**Input for this task**:

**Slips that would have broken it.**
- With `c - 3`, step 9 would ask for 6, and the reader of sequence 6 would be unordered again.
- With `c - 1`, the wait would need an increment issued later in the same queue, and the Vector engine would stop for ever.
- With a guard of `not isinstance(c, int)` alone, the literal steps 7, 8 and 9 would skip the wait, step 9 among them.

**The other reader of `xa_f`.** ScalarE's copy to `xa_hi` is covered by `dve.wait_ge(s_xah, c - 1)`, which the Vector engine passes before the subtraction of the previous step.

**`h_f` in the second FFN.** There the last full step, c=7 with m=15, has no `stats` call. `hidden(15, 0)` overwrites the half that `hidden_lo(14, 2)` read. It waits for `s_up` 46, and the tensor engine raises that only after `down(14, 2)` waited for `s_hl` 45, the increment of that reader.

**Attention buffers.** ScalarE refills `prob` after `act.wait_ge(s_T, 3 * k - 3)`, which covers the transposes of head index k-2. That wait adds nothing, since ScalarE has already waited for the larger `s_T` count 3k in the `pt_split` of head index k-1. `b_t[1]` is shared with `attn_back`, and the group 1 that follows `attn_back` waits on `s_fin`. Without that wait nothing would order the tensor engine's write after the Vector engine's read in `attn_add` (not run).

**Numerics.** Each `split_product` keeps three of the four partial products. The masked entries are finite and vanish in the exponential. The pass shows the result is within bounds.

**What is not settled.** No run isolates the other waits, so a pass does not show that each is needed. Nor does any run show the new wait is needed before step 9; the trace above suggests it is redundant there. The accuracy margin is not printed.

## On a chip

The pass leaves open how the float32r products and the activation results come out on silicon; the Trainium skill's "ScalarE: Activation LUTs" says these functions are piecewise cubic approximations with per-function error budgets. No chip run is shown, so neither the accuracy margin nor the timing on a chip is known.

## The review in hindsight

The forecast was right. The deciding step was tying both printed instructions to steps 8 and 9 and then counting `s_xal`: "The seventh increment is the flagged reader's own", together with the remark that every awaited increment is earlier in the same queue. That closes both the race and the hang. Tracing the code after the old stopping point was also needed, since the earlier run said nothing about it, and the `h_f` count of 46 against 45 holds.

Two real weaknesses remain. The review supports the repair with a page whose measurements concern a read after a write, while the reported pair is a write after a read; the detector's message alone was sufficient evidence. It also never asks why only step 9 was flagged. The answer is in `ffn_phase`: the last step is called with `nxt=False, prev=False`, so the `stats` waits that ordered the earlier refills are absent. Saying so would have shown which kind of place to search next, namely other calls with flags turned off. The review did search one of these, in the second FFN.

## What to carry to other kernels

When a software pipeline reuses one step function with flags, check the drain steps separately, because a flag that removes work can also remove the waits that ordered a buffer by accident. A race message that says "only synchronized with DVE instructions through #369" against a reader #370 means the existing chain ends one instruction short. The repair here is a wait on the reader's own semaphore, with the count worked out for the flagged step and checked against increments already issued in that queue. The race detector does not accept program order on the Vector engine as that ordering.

**Instructions to follow**: Show each line from the material above where the string "chip" can be found.

**Solution to the exercise**:
## On a chip
The pass leaves open how the float32r products and the activation results come out on silicon; the Trainium skill's "ScalarE: Activation LUTs" says these functions are piecewise cubic approximations with per-function error budgets. No chip run is shown, so neither the accuracy margin nor the timing on a chip is known.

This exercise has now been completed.